October 19, 2021

Federal Reserve survey: Agriculture conditions remain stable

CHICAGO — Economic growth downshifted slightly to a moderate pace in early July through August and reports in the agriculture sector were mixed, but on balance positive across Federal Reserve districts in the Corn Belt.

The Federal Reserve’s Beige Book summarizing the economic conditions was released Sept. 8. This document summarizes comments received from contacts outside the Federal Reserve System collected from bank and branch directors, plus interviews and online questionnaires completed by businesses, community organizations, economists, market experts and other sources.

This report was prepared at the Federal Reserve Bank of New York based on information collected on or before Aug. 30. Here are the agriculture-related comments from the Corn Belt.

Chicago

“Economic activity in the Federal Reserve Bank’s 7th District increased moderately in July and early August and contacts expected growth to continue at that pace in the coming months,” the report stated.

Although most agriculture prices were higher than a year ago, farm incomes were expected to be down in 2021 with the end of pandemic-related government support payments.

Cattle and egg prices increased during the reporting period.
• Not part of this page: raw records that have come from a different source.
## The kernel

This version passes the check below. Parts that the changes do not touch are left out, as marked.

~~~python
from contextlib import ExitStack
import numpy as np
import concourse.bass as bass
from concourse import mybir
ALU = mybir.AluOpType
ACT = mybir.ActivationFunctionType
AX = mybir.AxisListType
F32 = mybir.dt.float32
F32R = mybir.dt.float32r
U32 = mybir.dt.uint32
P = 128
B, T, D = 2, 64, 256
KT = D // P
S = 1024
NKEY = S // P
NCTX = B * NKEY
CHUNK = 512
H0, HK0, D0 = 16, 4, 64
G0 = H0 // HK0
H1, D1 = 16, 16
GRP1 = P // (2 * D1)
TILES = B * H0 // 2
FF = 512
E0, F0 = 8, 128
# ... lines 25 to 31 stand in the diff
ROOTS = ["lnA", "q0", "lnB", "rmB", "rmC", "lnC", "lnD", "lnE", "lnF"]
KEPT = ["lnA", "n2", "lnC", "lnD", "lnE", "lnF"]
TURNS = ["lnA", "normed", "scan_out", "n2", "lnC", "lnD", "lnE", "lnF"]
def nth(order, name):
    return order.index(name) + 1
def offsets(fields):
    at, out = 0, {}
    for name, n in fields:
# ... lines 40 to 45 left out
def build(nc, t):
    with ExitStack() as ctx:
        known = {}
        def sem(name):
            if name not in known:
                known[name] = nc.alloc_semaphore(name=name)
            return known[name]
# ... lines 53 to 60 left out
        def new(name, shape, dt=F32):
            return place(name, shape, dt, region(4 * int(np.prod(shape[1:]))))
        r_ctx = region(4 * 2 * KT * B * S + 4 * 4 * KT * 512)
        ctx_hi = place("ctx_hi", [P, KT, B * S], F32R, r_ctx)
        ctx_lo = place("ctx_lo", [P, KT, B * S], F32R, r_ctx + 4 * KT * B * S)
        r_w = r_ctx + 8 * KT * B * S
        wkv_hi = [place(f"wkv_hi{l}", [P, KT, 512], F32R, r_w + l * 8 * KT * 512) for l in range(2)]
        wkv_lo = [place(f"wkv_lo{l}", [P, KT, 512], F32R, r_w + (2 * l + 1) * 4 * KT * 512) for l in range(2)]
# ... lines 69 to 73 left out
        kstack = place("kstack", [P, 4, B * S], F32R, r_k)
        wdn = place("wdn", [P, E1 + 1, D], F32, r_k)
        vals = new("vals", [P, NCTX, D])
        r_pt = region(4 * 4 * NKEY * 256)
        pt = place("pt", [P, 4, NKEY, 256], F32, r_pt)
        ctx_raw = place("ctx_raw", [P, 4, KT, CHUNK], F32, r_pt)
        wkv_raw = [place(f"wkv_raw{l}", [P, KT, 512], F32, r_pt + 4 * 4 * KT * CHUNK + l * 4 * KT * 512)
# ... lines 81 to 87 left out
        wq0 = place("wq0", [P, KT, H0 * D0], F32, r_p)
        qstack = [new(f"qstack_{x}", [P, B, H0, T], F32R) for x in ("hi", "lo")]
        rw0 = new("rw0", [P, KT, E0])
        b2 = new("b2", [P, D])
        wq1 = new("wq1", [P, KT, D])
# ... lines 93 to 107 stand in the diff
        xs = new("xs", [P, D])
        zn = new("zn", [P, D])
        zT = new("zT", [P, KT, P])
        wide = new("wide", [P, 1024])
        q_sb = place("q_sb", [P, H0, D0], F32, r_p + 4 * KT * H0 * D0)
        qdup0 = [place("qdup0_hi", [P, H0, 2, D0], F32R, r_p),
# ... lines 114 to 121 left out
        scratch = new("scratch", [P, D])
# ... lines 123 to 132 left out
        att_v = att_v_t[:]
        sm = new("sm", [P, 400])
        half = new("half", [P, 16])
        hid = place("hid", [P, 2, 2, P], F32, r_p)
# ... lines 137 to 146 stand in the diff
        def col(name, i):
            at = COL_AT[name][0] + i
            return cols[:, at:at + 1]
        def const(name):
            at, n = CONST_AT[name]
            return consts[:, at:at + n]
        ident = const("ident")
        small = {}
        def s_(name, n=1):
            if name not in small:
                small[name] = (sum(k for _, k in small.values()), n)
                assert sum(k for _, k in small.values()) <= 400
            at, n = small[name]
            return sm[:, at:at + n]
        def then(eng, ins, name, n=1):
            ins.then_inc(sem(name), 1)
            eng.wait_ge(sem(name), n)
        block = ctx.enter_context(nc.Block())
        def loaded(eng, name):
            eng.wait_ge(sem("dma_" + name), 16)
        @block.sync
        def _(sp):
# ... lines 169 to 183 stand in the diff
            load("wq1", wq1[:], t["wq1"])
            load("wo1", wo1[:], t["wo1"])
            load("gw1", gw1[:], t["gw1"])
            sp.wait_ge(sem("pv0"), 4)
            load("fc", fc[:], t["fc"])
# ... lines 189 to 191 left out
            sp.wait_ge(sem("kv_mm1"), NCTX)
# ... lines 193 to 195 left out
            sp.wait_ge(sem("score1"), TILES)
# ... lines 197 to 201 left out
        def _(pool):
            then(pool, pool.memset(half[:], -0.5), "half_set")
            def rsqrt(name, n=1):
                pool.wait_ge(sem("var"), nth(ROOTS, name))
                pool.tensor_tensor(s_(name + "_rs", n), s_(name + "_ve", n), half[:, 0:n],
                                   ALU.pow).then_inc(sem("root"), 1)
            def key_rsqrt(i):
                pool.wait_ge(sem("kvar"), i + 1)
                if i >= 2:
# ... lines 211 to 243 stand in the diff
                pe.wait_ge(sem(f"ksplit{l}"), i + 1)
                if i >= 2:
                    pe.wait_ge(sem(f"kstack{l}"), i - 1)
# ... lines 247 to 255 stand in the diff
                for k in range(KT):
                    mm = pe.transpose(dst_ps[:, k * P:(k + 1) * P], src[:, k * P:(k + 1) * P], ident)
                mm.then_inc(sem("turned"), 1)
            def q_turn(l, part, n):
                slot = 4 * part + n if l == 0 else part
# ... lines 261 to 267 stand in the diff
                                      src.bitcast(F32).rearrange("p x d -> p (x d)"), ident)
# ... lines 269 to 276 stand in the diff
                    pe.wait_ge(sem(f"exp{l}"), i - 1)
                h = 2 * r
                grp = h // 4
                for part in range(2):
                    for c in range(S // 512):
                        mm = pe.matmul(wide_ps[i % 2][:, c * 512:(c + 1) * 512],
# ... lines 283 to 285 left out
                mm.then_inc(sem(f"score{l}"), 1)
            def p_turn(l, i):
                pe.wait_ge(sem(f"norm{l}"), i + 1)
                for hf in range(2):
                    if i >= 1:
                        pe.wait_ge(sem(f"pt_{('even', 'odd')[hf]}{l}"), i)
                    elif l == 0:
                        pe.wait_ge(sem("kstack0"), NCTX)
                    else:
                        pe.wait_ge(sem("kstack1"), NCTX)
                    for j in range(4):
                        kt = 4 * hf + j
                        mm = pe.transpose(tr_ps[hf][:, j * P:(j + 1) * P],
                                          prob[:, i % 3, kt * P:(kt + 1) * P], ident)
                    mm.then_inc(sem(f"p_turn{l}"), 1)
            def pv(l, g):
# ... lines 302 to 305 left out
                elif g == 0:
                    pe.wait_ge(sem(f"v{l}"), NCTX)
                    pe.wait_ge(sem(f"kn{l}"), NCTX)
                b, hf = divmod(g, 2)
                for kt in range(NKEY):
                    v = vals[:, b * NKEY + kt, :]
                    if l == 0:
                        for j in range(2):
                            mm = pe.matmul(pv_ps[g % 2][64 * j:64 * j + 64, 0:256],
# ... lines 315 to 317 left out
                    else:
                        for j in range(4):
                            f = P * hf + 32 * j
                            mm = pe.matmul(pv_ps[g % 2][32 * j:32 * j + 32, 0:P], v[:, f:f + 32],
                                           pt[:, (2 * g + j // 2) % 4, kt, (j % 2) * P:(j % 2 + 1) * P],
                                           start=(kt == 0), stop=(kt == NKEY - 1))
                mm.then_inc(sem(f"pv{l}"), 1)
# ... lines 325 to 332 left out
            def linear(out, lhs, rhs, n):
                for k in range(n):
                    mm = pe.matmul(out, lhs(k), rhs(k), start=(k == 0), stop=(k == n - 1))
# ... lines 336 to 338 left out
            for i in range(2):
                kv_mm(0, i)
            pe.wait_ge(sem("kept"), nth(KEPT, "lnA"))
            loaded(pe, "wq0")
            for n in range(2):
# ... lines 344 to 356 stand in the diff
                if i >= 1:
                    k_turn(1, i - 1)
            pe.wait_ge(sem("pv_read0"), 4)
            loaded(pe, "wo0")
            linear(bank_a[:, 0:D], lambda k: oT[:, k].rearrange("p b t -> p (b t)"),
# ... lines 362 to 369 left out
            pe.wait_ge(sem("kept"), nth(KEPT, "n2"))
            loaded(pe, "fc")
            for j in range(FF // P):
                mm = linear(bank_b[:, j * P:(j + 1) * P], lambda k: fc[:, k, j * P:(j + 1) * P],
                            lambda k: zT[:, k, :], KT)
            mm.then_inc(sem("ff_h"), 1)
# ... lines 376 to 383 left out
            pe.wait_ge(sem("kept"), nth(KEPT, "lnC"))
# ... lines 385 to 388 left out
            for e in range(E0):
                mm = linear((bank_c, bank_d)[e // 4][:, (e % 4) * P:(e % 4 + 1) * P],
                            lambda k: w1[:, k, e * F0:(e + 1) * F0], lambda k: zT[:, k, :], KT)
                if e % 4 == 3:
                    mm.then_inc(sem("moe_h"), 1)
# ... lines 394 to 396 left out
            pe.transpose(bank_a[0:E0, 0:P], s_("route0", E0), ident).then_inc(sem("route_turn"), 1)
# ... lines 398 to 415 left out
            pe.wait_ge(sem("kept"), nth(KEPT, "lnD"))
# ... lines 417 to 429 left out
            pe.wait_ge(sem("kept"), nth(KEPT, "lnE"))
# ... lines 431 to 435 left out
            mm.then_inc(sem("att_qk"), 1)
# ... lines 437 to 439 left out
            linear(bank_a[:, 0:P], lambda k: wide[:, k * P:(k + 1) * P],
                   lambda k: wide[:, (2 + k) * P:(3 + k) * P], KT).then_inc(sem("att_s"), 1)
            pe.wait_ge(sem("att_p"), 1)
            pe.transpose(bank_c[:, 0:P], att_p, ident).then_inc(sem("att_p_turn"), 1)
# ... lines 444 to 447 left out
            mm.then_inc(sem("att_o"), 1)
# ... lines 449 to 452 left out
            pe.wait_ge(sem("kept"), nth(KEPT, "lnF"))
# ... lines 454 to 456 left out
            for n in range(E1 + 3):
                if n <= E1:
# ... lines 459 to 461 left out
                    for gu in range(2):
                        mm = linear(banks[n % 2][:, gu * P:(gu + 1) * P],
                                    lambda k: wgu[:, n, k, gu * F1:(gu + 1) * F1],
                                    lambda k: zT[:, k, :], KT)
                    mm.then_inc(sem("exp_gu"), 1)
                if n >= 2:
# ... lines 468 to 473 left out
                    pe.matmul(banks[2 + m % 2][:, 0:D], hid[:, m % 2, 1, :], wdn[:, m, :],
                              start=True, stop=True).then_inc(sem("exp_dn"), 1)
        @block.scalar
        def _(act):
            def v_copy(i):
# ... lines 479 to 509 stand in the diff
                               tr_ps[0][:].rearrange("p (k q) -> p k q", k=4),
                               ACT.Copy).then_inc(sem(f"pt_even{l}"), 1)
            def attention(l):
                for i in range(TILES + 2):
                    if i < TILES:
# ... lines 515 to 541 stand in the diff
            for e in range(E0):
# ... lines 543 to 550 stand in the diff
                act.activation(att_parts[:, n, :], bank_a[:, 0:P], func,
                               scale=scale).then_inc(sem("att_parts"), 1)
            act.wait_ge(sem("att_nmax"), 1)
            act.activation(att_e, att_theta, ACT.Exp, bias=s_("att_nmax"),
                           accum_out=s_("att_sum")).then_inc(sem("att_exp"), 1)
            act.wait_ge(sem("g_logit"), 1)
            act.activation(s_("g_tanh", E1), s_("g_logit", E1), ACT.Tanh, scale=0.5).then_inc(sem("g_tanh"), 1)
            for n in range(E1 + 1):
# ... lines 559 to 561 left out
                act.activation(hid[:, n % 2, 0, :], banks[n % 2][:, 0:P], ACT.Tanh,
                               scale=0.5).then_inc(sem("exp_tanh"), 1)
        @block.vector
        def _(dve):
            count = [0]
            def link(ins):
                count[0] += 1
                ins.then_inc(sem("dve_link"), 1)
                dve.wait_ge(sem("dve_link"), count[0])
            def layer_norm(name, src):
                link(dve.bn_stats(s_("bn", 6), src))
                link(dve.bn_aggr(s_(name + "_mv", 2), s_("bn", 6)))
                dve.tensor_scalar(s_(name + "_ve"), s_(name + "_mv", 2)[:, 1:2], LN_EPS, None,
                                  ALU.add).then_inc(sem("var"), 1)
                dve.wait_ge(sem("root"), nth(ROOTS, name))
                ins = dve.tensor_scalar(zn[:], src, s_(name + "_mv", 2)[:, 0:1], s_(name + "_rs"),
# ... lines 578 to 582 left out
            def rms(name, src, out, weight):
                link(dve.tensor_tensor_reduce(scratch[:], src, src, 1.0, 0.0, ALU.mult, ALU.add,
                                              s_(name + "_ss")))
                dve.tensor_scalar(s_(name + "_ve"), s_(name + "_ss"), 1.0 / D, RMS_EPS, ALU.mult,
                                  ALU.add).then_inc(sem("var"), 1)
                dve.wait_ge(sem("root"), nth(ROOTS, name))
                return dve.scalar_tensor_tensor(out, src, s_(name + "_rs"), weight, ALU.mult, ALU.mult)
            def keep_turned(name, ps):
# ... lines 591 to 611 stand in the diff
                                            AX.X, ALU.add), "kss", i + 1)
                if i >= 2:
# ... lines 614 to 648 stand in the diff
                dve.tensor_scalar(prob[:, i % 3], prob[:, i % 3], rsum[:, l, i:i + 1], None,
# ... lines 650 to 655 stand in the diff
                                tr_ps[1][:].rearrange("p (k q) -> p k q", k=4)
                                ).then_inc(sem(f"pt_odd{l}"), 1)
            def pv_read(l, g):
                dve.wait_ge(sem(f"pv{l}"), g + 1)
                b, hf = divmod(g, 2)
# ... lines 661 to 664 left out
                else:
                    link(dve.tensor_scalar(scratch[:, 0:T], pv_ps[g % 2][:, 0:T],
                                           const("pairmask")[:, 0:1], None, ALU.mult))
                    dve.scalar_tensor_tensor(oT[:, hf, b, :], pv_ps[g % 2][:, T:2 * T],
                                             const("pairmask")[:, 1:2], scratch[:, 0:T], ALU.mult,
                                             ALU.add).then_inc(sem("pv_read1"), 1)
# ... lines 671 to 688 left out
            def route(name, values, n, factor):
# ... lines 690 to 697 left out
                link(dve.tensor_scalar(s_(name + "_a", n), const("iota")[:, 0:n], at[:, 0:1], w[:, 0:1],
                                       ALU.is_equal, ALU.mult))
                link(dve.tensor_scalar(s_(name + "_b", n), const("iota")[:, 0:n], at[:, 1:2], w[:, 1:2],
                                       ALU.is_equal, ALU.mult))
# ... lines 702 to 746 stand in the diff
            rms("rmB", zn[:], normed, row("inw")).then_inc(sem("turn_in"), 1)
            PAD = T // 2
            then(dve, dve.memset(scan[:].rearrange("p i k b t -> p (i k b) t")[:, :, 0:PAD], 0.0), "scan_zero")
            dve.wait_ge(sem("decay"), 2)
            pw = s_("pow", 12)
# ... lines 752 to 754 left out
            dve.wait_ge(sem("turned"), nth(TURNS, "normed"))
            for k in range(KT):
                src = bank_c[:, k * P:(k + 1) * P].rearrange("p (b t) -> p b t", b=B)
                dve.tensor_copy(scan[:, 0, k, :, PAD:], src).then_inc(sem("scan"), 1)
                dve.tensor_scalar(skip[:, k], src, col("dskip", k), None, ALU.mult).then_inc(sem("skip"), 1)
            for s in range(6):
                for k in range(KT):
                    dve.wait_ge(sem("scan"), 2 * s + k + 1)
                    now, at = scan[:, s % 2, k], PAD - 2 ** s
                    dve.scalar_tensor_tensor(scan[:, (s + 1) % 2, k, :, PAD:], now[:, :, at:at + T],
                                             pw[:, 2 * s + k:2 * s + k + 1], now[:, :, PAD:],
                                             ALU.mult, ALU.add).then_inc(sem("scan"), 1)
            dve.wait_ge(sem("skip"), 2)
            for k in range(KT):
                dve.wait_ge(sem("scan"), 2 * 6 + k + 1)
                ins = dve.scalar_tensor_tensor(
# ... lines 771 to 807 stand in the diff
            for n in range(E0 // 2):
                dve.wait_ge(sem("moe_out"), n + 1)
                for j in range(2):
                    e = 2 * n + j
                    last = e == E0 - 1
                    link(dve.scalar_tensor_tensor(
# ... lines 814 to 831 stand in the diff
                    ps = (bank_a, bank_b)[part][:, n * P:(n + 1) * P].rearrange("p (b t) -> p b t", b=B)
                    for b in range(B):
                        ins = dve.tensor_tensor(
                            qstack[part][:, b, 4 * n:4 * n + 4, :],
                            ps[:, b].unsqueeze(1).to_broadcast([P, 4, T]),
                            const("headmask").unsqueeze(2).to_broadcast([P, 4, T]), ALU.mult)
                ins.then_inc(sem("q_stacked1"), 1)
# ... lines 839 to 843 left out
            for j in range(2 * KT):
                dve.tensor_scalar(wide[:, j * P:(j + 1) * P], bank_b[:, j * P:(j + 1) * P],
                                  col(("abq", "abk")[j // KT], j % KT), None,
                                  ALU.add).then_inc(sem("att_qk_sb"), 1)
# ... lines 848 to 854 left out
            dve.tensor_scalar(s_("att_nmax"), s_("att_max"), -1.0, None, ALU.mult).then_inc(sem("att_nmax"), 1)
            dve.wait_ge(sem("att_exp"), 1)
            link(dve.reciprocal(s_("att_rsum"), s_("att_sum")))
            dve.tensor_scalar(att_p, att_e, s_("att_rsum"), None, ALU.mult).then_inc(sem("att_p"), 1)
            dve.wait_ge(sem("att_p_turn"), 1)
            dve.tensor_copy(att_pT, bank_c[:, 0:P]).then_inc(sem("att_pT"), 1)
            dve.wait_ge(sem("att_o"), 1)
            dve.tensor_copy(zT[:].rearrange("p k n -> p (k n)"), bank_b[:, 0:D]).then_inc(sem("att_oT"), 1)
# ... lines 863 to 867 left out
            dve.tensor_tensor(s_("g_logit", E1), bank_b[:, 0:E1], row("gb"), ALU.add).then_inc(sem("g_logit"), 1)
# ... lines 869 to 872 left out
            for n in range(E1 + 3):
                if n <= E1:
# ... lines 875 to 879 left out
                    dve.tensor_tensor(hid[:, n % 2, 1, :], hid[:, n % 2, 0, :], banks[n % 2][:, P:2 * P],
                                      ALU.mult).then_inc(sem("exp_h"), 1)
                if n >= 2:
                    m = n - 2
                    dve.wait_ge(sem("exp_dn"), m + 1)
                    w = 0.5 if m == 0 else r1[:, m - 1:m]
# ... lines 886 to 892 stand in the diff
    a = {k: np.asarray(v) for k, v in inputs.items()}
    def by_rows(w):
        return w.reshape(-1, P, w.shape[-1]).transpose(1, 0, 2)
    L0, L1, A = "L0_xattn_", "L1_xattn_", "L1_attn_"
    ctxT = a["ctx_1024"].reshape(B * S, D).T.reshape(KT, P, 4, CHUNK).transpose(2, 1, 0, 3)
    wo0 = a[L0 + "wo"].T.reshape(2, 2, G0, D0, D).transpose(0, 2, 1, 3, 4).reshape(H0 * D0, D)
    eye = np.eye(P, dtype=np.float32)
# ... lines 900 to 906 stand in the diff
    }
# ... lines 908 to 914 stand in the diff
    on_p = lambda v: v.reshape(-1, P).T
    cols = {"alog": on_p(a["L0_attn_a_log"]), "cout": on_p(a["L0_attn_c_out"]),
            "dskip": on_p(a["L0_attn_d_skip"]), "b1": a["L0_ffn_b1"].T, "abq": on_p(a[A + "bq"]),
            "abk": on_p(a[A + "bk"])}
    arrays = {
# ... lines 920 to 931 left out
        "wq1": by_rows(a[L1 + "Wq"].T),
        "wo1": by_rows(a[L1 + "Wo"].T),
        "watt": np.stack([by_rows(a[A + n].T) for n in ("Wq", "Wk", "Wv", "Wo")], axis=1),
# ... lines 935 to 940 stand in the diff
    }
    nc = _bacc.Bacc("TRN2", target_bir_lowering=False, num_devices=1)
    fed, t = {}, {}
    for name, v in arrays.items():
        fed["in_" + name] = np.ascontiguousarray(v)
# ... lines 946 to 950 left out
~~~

Milk producers faced lower margins as transportation costs rose and output prices mostly moved sideways. Contacts hoped reopening schools would boost bottled milk demand.

Hog, corn and soybean prices retreated from their recent highs. Relatively tight supplies of crops helped support corn and soybean prices. District corn and soybean harvests were expected to be near record levels, though parts of the region still faced a drought.

Concerns grew that strained logistics would lead to shortages of parts for farm equipment during harvest and clog the movement of crops to markets. Farmland values kept climbing.

The Chicago district includes the northern two-thirds of Illinois and Indiana and all of Iowa, Wisconsin and Michigan.

St. Louis

Agriculture conditions in the 8th District have remained unchanged from the previous report. Relative to early July, the percentage of corn and soybeans rated fair or better has decreased slightly while the percentage of rice increased slightly and cotton experienced no change.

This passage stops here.